For listeners experiencing genres new to them, there's a certain difficulty
in critical judgment doubly so when the genre has a dense and
deeply contoured past. Wide-eyed philistines could be blinded by an amalgam
of clichés; newcomers may ignorantly believe they have before
them fertile soil when all it represents, generically, is tilled and
trodden ground, utterly barren, devoid of new life. So too can the naïve
be lost amid a masterpiece, wondering if it is all this good, all so
productive, new and vivified; such a first experience sets standards
that are rarely transcended.
This is more or less the acknowledged background in the cliché "I don't know much about art, but I know what I like." Ignorance
is a certain kind of comfort. Things appear; we like them or we don't,
no matter what the musicologist can trace for us. Who has time, after
all, to chase down all those back-catalogues?
I don't have that kind of time, or, well, that kind of money, so there's
a gaping hole in my collection where the jazz should be. Consequently,
I don't know much about jazz, but I know what I like. Brad Mehldau, to
take a strikingly coincidental example, I like. He doesn't sing he plays piano, but not like your little brother or sister. He might play "Chopsticks" or "Greensleeves," but
you'd only know it by the slowly emerging fragments of a familiar melody.
Jazz, as Mehldau reminds us in the best possible way, is largely interpretive,
and not nearly as anxious nor insecure about it as lawsuit-happy rockers.
Jazz permits the improvising musician to justifiably and equally be labeled
a composer.
Mehldau's rendition of "Paranoid Android," for example, is the centerpiece
of proceedings here, and he all but claims the song for his own. Alone
on stage with only a piano (and an attentive, if hardly effusive, Japanese
audience) throughout this disc, Mehldau uses the freedom of the solo
form to salvage the best elements from Radiohead's original. He excises
the pap and distils the British band's contrived, pompous and almost
parodic multi-part prog-rock composition into an 18-minute masterpiece
of truly affecting and complex emotions.
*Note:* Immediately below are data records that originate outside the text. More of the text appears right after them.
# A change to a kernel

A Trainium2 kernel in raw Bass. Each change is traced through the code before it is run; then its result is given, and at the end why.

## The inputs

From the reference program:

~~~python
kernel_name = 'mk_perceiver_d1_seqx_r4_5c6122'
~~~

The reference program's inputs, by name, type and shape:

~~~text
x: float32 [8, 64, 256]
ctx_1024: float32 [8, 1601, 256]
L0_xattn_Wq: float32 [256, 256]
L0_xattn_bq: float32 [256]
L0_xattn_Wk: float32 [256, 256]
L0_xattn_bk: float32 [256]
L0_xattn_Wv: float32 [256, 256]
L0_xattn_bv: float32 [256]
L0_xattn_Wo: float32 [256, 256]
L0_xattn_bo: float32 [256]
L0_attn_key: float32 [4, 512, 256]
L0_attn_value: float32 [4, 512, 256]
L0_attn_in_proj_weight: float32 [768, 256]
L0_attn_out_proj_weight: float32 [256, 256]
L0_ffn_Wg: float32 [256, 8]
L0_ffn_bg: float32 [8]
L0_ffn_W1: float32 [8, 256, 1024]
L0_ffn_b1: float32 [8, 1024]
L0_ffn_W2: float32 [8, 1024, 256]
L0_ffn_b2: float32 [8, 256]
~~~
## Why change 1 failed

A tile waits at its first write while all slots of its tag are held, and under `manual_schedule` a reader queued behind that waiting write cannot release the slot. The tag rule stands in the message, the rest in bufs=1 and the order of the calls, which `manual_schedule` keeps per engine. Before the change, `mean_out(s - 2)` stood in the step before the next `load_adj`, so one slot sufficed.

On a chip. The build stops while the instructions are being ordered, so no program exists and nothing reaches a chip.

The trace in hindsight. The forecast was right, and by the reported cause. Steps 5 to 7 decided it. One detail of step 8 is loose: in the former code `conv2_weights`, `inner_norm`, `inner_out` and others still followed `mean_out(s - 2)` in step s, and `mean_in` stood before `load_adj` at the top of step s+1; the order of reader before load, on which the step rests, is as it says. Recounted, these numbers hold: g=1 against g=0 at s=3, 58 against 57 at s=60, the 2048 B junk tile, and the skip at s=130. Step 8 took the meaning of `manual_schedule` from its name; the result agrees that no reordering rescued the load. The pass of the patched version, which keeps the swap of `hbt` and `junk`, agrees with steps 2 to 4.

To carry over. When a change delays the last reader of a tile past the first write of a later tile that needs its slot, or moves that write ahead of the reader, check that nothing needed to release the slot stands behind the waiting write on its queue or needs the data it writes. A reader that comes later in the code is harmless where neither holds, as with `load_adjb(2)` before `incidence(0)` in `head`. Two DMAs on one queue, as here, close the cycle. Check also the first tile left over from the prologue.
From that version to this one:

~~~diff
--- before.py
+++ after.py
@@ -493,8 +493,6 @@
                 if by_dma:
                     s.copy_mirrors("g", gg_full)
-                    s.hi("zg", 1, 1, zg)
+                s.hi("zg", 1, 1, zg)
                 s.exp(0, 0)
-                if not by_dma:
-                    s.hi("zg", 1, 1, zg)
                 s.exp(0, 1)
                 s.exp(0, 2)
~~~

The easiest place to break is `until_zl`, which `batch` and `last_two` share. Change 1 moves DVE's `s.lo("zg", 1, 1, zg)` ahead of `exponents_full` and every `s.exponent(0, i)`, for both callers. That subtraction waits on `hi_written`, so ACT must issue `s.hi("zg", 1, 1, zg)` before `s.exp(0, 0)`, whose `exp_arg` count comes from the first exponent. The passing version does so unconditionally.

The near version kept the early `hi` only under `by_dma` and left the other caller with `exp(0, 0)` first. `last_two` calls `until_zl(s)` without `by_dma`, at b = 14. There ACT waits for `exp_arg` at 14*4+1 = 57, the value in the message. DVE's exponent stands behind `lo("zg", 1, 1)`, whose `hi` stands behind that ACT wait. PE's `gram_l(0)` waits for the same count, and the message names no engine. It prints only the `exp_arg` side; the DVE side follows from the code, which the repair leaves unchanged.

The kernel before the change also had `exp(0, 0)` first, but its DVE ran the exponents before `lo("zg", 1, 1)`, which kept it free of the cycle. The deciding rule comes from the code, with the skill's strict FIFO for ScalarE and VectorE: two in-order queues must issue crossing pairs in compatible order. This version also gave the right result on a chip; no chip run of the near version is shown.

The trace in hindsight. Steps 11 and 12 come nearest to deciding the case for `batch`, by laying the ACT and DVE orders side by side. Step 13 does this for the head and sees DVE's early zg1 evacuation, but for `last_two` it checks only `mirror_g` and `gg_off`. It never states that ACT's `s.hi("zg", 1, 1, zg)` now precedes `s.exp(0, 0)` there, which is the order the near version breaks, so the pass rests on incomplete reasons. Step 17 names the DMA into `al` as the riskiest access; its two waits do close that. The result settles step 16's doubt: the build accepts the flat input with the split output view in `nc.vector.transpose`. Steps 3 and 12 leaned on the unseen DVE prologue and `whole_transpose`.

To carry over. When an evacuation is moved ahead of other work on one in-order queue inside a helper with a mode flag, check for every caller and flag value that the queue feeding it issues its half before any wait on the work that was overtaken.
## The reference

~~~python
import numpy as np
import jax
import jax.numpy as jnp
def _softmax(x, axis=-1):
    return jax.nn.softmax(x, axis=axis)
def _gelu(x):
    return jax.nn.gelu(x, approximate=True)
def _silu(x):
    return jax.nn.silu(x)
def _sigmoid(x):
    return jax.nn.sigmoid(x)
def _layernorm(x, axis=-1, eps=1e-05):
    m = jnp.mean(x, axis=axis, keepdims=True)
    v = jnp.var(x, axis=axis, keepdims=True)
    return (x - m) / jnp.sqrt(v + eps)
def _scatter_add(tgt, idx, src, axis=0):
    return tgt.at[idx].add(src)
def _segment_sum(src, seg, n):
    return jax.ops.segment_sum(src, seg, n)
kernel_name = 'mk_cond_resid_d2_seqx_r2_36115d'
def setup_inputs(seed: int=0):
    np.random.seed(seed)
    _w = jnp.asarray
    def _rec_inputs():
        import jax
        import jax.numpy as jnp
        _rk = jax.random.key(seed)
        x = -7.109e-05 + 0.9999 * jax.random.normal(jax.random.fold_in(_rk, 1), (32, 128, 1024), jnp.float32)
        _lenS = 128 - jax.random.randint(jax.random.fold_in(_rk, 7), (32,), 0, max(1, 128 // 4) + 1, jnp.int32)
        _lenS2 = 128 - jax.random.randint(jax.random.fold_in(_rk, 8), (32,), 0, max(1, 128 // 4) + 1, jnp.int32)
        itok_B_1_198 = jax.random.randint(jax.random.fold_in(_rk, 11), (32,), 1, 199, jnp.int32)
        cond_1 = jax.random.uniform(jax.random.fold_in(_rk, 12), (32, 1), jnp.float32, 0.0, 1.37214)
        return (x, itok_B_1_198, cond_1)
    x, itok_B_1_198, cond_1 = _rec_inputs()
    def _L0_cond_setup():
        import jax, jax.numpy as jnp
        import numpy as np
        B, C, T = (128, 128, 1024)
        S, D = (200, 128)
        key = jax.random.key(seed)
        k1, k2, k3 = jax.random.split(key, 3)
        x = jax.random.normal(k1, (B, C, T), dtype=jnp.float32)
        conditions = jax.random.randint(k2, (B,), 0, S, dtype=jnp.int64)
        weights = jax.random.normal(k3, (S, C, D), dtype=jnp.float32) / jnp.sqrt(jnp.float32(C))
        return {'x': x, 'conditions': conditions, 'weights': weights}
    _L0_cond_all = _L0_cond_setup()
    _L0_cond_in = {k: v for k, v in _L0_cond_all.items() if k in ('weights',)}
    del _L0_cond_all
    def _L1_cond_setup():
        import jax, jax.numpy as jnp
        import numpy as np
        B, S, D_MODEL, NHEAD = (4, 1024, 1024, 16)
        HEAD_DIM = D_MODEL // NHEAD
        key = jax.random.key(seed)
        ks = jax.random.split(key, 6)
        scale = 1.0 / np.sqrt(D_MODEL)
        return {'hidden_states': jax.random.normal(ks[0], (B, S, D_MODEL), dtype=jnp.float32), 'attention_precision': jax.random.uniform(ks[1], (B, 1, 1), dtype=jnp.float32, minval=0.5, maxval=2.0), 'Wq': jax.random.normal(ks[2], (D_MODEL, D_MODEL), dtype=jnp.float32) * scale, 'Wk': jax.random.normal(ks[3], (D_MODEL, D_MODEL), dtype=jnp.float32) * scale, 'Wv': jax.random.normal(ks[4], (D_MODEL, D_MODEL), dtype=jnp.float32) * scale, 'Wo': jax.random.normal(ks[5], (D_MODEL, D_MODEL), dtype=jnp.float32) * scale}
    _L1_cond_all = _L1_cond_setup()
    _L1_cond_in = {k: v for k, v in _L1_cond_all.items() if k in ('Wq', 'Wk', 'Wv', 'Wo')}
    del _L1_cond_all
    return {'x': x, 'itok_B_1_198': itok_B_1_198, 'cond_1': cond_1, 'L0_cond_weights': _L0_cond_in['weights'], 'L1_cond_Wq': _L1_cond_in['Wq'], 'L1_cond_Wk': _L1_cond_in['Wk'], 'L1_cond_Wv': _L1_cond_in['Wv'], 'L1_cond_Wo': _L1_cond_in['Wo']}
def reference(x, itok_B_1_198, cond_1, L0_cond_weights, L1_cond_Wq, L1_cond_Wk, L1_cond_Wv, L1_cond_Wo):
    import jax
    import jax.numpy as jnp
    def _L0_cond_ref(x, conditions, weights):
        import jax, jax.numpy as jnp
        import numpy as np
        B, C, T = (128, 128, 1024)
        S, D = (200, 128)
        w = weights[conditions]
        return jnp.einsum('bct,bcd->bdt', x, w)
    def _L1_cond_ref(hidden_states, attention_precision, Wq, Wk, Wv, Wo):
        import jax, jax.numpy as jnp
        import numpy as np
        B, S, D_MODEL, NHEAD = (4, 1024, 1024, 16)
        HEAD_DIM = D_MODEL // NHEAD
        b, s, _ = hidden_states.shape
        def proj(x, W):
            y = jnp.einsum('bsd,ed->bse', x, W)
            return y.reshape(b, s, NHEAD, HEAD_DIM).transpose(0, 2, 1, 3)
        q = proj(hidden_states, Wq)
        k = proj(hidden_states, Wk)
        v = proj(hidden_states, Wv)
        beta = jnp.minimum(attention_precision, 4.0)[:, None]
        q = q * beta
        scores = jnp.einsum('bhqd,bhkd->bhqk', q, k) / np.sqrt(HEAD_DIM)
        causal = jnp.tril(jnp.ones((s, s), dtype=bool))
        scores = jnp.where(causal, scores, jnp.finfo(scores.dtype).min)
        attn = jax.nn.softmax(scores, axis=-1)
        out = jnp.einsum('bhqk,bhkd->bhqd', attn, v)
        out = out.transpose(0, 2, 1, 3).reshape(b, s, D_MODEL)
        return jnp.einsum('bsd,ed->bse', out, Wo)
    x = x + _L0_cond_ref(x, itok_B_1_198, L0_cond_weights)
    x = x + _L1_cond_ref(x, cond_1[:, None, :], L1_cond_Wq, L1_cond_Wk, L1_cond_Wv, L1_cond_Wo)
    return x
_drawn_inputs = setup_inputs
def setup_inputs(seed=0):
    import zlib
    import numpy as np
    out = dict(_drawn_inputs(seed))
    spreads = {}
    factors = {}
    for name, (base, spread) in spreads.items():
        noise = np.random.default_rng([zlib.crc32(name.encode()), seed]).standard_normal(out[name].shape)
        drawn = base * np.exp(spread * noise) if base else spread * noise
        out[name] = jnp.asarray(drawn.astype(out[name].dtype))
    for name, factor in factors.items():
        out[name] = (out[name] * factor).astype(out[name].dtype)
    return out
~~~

Where jazz reinterpretations
can often focus too much on the original's melody or, alternately, conceal
it beneath the weight of academic noodling, Mehldau's "Android" pulls
from the original the best melodic phrases and improvises around them.
Taking a good four minutes of intro before even dropping the first hint
of the original source, Mehldau glides effortlessly where Radiohead were
stilted and rigid; Mehldau explores tangential harmonic ideas where others
would simply follow the bouncing ball. In doing this, Mehldau gives the
song a wrenching beauty largely papered over in the original, overwrought
and encumbered as it was by its "Bohemian Rhapsody" rock-opera
shenanigans and aspirations. (Mehldau is seemingly taken by Radiohead's
music, having covered Kid A opener "Everything in Its Right Place" brilliantly
with his backing band on the Anything Goes record of 2004.)
Elsewhere, he slowly wins over an audience surprisingly reluctant to
applaud the opening tracks. As the adulation grows, so too does
Mehldau's presence at the piano. Wandering along the faultline between
jazz and classical music, Mehldau adopts and adapts his performance into
either melancholic late-night jazz-club mode or tuxedo'd concert-hall
performer (you know the scene: rigidly shaking his head, arched hands
dramatically springing back from the keys) within the space of a few
bars. Nick Drake's "Things Behind the Sun," for instance, is given a
beautiful reading that makes it sound like a Russian classical composer
marrying that country's rich chamber-music history to the American jazz
tradition. The clear melodies of Drake's vocal are transposed and, like
shards of sharp sunlight, they break through passages of frenetic, densely
melodic piano work. Through all of this, it still sounds much like the
deceptively simple folk song of Drake's Pink Moon.
In a stunning record stuffed with covers and only one original, Mehldau
chooses Drake's songs to bookend the album (the soft-voiced Brit lad's "River
Man" closes proceedings). Also reinterpreted by Mehldau are songs by
Thelonious Monk, George Gershwin (who, like Drake, comes up twice) and
Cole Porter. Such varied songwriters are brought together by the strength
of Mehldau's exquisite vision, each a welcome player in this potent game
of refiguring, reinterpreting and speaking to new audiences. It's rare
that the songs of Monk, Radiohead and Gershwin can share the stage so
effortlessly and without contrived, pretentious efforts at inter-generic/inter-generational "discourse." Evidently,
each is here because it contains a good tune, that main meal around
which Mehldau so expertly arranges entrees and desserts. To say this
is not to mention it despite his utter brilliance as an equivocal
pianist; it is to see that melody is what focuses Mehldau's musical vision.
And with a foundational vision so strong and vivid, one doesn't need
a map of jazz's terrain to know that Live in Japan is a towering
monument to all that's great in music.